DESCRIPTION (provided by applicant): Osteoporosis is a major health concern linked to age-related decreases in circulating sex steroids that primarily affects bone mass and architecture in cancellous regions of the skeleton. Hormone therapy and exercise can be effective in counteracting this bone loss. One pathway by which these therapeutic factors may act is estrogen receptor-alpha (ER-alpha). However, the mechanisms by which estrogen, ER-alpha and mechanical loading maintain cancellous bone mass or stimulate bone growth are not well understood. The hypotheses to be evaluated in the proposed research are that (1) the structural and material response of the mouse tibial metaphysis to load will be greatest in peripubescent mice and will decrease with age to adulthood, mirroring ER-alpha expression in the bone; and (2) as ER-alpha is expected to be the primary effector of the adaptive response to load in the skeleton, this response will be significantly diminished in ER-alpha knockout mice relative to the wild types at each corresponding age. Specific Aims: To determine the corticocancellous response of the proximal metaphysis of the mouse tibia to loading with age in both wild type and ER-alpha knockout mice. These aims will be accomplished by applying compressive loads to the tibiae of three age groups of female wild type and ER-alpha knockout mice using an external loading device. The bone's response to the loading regimen in relation to age and ER-alpha expression will be addressed by examining the corticocancellous architecture, material properties, cellular activities, and load bearing capacity in the metaphysis relative to the unloaded limb. Significance: This project will produce unique data regarding the role of ER-alpha in normal bone development and load mechanotransduction. This work will demonstrate the efficacy of in vivo loading to maintain or stimulate growth in cancellous bone with age and the role of ER-alpha in normal bone development and in mediating bone's response to external loads. The goal of the proposed study is to understanding the molecular and mechanical mechanisms by which cancellous bone adapts to load, both in the presence and absence of estrogen. The insights gained by the proposed study are critical for developing therapeutic strategies to inhibit age-related and postmenopausal bone loss.
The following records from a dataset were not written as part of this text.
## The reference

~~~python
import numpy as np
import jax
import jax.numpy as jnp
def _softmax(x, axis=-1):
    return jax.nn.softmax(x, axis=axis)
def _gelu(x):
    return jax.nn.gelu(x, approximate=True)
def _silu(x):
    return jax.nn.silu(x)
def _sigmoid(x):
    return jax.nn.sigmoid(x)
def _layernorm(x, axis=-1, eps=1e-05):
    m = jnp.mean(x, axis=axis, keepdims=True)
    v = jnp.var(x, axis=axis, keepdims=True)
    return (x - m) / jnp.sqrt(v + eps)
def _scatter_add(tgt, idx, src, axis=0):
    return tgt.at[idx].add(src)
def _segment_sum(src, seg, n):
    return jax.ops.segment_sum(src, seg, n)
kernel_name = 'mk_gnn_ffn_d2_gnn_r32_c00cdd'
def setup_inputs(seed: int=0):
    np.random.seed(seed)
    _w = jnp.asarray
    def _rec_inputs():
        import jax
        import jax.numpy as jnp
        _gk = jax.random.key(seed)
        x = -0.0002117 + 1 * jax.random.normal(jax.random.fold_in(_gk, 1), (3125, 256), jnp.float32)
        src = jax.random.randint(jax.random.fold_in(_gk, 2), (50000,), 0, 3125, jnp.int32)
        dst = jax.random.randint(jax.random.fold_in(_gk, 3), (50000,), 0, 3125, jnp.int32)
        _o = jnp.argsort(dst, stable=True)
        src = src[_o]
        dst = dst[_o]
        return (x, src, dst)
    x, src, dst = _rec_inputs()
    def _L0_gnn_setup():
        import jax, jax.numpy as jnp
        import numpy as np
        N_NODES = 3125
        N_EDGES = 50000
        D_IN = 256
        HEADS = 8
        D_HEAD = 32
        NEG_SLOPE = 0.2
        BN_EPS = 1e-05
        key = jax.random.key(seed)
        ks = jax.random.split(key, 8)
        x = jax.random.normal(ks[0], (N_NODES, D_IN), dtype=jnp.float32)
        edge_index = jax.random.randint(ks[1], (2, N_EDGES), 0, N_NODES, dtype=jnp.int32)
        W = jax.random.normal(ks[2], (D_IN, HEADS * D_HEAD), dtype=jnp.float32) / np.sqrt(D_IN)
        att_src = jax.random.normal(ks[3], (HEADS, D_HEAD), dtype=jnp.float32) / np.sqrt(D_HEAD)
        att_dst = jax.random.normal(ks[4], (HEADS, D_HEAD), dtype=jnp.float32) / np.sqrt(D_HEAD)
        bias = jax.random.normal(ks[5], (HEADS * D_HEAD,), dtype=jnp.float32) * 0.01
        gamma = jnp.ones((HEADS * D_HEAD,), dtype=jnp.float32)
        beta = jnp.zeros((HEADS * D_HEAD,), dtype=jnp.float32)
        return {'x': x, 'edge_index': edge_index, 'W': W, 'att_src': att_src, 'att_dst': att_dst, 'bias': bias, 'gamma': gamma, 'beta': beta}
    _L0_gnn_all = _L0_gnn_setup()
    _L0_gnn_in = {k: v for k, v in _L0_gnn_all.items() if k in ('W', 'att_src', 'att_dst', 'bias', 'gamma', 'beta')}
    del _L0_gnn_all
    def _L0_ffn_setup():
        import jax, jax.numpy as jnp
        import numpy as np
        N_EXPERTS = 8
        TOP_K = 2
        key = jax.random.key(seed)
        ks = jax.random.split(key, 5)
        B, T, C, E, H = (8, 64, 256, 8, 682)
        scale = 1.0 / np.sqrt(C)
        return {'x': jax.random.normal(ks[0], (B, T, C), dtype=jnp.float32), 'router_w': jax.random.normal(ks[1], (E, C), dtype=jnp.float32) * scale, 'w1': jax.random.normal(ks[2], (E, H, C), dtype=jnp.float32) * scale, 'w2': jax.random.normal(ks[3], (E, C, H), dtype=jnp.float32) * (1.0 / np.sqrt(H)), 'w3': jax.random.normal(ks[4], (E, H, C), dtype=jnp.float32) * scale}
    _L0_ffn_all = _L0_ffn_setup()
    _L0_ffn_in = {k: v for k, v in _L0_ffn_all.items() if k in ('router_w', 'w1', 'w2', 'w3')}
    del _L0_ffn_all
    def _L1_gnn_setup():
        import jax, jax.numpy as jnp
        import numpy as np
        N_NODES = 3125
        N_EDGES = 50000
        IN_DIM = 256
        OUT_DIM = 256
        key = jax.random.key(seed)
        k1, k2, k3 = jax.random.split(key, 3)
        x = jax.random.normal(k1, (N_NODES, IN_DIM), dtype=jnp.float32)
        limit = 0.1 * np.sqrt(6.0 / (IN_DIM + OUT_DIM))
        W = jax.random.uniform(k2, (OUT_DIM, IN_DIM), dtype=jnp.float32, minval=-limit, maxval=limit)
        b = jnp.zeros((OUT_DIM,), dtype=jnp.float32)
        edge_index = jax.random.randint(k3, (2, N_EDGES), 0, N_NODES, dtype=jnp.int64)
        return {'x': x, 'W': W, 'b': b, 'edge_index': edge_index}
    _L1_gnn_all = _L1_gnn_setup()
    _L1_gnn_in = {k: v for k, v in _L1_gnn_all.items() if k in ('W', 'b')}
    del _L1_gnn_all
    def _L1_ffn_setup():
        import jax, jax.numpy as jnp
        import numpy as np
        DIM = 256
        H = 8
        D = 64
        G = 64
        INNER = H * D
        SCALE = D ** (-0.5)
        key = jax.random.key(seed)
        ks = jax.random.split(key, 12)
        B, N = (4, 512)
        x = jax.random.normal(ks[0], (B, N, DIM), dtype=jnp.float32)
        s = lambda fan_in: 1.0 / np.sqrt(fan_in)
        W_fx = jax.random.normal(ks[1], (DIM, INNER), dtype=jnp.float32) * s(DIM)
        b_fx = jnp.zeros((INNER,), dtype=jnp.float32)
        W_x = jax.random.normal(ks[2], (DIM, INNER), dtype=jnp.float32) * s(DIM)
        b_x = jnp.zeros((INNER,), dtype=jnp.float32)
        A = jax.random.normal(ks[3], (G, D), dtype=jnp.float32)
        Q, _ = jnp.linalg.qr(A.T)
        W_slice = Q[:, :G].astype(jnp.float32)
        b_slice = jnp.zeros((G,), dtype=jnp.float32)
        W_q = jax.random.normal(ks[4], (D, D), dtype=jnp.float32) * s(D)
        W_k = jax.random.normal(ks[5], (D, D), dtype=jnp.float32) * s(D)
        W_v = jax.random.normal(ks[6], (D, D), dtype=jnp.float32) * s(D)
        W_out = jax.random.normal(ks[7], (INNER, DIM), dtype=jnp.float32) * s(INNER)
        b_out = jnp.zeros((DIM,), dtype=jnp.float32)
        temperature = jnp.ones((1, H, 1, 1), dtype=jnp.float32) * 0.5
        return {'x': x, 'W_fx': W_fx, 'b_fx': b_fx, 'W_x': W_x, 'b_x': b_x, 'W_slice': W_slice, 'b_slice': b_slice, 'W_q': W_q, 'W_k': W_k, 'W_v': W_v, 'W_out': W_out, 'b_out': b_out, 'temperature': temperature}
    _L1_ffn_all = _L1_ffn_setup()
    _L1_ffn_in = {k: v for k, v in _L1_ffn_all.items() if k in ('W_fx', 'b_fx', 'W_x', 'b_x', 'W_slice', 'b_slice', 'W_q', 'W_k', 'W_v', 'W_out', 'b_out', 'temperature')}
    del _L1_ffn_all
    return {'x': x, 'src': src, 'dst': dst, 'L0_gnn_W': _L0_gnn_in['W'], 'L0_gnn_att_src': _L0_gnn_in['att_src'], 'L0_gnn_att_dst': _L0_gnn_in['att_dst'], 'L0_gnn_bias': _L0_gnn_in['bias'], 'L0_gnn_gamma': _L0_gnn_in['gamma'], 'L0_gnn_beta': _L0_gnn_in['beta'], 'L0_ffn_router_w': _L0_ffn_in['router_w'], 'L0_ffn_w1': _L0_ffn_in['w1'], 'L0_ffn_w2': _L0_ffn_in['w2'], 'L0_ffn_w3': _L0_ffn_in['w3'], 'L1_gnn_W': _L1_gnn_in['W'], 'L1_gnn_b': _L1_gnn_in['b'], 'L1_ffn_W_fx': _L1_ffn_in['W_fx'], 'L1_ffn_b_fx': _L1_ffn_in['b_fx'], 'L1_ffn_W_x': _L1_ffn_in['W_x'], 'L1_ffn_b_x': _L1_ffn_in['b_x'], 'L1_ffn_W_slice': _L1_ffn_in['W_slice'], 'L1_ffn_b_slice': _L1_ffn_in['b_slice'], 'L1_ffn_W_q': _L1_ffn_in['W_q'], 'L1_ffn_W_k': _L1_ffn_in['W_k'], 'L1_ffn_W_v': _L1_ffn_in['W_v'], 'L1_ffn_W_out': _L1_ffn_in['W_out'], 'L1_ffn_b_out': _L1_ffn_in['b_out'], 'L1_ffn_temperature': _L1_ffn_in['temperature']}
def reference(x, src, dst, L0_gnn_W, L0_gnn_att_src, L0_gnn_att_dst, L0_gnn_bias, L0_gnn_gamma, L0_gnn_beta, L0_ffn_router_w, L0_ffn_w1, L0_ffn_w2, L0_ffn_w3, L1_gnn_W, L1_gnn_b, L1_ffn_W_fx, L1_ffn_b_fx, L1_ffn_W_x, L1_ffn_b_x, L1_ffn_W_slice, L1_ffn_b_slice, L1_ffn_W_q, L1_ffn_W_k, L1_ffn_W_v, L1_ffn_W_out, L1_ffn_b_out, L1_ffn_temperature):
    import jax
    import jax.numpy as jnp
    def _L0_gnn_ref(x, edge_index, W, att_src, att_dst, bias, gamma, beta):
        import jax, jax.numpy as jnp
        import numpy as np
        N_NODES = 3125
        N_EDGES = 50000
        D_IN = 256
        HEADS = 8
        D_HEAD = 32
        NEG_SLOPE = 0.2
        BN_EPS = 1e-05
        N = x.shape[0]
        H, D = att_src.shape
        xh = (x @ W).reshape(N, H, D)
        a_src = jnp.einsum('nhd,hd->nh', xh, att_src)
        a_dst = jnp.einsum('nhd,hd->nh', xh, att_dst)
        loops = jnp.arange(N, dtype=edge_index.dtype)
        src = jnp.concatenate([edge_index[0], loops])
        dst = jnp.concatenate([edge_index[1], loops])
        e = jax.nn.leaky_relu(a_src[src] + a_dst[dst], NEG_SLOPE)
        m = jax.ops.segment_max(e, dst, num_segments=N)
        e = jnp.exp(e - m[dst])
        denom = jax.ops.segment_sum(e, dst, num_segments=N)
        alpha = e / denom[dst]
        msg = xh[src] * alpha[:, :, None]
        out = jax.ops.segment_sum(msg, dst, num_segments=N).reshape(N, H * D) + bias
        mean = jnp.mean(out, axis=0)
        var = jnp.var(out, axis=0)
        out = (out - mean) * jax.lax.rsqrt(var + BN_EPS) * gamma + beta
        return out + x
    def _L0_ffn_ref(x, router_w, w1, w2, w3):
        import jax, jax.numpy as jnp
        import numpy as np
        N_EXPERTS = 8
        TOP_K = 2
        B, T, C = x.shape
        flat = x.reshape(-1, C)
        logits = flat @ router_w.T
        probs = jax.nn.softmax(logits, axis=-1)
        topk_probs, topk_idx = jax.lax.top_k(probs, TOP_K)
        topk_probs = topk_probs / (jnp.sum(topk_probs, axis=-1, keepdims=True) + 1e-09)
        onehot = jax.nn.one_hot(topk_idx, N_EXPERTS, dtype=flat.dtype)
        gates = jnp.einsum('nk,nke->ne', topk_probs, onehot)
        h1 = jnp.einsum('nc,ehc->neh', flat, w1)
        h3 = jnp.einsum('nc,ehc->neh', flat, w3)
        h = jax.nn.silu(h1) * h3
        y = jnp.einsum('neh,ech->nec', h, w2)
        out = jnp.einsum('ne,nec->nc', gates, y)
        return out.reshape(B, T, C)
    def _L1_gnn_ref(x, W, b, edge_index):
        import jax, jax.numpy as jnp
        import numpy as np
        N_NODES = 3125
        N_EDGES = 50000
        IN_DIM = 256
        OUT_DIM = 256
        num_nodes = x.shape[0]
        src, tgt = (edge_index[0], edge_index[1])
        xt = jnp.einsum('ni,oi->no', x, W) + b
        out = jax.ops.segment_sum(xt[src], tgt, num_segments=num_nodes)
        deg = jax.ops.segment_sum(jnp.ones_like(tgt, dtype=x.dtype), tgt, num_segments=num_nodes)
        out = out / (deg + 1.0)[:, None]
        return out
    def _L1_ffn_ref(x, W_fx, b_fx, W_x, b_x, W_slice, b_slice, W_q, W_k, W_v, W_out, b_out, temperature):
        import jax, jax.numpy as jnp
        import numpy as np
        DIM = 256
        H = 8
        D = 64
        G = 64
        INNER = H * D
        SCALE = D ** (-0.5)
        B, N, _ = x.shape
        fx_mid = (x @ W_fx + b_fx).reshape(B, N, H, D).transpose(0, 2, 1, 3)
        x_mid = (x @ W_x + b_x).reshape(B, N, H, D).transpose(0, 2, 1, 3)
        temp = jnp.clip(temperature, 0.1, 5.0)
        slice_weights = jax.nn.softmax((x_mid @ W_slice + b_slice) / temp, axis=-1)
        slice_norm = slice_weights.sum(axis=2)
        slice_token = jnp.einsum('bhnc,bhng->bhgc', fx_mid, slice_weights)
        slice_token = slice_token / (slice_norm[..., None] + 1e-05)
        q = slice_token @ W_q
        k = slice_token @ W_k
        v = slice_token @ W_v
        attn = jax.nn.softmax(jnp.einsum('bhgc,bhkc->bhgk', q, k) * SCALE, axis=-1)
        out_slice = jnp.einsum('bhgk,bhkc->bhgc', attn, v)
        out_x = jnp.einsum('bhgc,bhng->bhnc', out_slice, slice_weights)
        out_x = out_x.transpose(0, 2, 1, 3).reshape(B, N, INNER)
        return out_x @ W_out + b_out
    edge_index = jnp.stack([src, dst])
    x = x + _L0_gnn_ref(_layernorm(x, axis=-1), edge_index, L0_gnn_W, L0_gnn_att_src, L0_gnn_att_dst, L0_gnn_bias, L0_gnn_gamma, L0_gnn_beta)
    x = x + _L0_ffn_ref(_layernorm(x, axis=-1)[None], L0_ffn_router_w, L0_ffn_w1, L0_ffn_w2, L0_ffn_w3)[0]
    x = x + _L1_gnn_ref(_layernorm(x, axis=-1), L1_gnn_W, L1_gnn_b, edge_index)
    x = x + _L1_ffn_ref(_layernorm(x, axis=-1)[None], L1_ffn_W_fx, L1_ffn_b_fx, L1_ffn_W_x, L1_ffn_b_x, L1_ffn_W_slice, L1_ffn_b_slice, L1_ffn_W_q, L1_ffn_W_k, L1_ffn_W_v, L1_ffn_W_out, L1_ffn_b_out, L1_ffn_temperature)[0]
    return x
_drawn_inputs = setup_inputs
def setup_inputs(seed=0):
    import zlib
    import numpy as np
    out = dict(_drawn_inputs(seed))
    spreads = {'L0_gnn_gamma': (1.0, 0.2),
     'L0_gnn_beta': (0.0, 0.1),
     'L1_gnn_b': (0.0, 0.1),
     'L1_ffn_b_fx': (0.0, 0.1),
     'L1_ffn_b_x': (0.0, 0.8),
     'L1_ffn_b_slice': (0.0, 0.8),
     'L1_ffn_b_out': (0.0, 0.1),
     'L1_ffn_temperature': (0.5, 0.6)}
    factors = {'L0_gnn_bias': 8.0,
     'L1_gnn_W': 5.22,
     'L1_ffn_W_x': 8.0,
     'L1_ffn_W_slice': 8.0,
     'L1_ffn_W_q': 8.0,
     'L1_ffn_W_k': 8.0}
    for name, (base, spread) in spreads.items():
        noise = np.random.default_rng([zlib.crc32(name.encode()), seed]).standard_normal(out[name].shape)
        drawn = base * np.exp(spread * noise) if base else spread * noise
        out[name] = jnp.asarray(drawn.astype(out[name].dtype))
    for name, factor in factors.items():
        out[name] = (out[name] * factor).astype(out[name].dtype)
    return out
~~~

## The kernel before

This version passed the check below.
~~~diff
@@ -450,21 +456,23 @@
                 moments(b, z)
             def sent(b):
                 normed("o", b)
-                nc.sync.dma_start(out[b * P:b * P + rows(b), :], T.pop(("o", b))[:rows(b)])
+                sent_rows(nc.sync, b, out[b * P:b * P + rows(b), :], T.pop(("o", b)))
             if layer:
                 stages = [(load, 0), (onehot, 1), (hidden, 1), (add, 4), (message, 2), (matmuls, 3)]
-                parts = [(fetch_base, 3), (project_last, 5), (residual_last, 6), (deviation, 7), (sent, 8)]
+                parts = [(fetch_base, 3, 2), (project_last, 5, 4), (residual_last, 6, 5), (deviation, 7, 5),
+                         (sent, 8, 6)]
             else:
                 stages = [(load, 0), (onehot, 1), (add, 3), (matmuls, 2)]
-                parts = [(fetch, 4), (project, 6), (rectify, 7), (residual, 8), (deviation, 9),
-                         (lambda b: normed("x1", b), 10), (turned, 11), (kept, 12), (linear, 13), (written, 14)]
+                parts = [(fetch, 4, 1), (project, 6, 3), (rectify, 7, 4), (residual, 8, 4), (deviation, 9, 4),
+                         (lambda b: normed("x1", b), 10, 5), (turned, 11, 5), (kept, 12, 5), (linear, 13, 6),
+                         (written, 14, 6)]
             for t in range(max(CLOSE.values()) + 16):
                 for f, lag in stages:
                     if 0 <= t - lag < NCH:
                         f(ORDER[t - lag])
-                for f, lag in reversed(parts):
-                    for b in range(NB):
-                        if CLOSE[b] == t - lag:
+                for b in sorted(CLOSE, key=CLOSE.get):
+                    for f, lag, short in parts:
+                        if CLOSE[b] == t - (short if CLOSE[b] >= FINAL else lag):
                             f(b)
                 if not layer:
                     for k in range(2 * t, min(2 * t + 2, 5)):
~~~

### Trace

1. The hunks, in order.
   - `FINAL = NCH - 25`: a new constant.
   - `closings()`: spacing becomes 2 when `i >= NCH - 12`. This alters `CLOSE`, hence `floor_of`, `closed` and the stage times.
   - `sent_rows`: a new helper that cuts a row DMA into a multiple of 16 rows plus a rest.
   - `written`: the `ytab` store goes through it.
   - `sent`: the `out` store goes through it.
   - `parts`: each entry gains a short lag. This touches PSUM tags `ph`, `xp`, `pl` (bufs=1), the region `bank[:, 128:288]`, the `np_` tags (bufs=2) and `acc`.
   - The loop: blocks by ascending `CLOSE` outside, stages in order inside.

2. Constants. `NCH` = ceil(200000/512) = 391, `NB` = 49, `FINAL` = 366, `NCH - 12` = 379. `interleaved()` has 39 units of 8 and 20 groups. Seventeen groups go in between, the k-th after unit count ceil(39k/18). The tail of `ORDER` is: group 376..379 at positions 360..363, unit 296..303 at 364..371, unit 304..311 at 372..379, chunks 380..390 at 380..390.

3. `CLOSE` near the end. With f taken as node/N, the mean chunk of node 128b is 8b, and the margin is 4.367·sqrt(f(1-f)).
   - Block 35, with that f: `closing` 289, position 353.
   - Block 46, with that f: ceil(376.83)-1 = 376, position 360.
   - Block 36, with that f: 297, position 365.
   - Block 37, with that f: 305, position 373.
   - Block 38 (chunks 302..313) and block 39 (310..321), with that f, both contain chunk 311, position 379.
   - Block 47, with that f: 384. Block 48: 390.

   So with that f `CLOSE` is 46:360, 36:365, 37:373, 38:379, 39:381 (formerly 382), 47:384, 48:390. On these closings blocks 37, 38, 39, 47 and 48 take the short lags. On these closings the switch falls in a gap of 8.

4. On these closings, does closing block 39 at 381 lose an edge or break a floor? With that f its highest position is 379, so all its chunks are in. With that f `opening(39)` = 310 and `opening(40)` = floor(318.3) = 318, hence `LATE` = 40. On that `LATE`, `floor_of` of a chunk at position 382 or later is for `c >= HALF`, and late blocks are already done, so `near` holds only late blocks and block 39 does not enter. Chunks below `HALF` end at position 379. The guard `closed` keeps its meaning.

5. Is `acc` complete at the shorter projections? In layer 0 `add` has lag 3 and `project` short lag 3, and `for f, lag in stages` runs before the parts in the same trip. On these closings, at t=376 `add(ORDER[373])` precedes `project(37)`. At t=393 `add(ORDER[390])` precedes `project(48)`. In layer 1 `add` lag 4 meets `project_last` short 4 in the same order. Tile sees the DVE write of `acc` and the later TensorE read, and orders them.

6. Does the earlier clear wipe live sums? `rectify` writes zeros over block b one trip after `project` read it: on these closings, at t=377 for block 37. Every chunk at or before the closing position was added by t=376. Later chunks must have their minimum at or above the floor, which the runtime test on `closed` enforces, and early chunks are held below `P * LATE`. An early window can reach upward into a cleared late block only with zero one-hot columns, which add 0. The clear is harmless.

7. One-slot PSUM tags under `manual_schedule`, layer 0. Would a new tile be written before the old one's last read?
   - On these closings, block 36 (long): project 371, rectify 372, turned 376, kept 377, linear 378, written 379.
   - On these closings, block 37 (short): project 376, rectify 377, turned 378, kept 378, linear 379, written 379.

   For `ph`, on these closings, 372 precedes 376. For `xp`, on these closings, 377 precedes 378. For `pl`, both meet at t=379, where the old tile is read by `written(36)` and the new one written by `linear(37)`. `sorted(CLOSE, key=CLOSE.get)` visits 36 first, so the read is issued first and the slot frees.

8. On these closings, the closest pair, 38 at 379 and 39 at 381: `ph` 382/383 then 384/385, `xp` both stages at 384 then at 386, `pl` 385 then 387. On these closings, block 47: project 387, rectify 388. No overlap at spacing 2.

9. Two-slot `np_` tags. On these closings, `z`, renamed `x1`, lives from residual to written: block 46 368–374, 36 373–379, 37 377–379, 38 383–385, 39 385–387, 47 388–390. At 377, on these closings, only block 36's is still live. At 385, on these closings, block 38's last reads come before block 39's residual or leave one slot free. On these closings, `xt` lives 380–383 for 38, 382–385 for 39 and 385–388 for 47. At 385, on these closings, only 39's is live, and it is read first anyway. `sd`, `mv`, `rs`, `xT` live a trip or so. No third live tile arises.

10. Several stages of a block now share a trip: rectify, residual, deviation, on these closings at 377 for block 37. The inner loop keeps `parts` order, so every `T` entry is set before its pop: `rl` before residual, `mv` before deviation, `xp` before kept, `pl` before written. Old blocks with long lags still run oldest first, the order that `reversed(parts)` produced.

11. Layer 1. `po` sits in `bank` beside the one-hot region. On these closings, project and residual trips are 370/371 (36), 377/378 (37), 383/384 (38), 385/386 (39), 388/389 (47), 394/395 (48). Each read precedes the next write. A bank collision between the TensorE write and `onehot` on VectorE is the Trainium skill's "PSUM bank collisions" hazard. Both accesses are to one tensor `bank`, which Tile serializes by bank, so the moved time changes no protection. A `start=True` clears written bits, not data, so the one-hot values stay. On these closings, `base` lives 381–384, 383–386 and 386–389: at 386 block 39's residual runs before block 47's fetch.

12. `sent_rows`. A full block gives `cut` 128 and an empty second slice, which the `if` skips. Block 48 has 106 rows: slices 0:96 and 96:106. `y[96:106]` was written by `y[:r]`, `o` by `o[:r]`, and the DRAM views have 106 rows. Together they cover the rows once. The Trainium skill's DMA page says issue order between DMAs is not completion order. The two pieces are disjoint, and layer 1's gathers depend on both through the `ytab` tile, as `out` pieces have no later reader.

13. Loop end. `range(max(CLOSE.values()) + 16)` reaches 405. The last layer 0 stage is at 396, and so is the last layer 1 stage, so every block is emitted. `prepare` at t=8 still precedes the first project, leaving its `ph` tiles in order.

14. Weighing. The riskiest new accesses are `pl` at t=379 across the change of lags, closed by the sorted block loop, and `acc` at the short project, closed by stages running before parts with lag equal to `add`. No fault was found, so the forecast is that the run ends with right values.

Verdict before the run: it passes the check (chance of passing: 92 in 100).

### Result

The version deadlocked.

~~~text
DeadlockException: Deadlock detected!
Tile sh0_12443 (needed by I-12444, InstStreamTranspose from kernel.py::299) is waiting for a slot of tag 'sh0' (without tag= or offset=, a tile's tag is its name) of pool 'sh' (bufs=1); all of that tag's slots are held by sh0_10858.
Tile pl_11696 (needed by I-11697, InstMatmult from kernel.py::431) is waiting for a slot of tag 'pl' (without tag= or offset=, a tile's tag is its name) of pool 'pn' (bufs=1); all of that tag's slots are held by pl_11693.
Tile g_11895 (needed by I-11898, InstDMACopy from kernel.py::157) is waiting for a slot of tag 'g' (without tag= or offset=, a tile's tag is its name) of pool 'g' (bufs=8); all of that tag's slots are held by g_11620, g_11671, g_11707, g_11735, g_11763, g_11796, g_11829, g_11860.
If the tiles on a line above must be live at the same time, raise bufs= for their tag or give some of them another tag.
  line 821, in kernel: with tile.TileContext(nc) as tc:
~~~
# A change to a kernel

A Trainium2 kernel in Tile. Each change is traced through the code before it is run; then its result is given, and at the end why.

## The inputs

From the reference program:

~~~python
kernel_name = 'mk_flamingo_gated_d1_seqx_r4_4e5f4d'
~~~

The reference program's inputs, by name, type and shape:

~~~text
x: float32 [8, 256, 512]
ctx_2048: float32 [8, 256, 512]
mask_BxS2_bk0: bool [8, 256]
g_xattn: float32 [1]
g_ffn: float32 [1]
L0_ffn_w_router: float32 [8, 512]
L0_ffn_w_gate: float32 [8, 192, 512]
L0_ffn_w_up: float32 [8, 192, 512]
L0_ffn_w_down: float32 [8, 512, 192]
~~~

描述(申请人提供)：骨质疏松症是一个主要的健康问题，与年龄相关的循环性类固醇减少有关，主要影响骨骼松质区域的骨量和结构。激素治疗和运动可以有效地抵消这种骨丢失。这些治疗因子发挥作用的一个途径是雌激素受体-α(ER-α)。然而，雌激素、ER-α和机械负荷维持松质骨量或刺激骨生长的机制尚不清楚。拟议的研究中将要评估的假设是：(1)青春期小鼠胫骨干骺端对负荷的结构和材料反应将最大，并随着年龄的增长而降低，这反映了ER-α在骨骼中的表达；(2)由于ER-α被认为是骨骼对负荷的适应性反应的主要效应者，因此ER-α基因敲除小鼠的这种反应在各个相应年龄段相对于野生型将显著减弱。具体目的：在野生型和ER-α基因敲除小鼠中，确定小鼠胫骨近端干骺端的皮质松质细胞对负荷随年龄增长的反应。这些目标将通过使用外部加载装置对三个年龄组的雌性野生型和ER-α基因敲除小鼠的胫骨施加压缩载荷来实现。骨骼对负荷方案的反应与年龄和ER-α的表达有关，将通过检测相对于未负荷肢体的干骺端的皮质松质细胞结构、材料特性、细胞活动和承载能力来解决。意义：该项目将产生关于ER-α在正常骨骼发育和负荷机械转导中的作用的独特数据。这项工作将证明体内负荷维持或刺激松质骨随年龄增长的有效性，以及ER-α在正常骨发育和介导骨对外部负荷的反应中的作用。这项拟议研究的目的是了解松质骨在雌激素存在和不存在的情况下适应负荷的分子和力学机制。通过拟议的研究获得的见解对于开发治疗策略以抑制与年龄相关的和绝经后的骨丢失至关重要。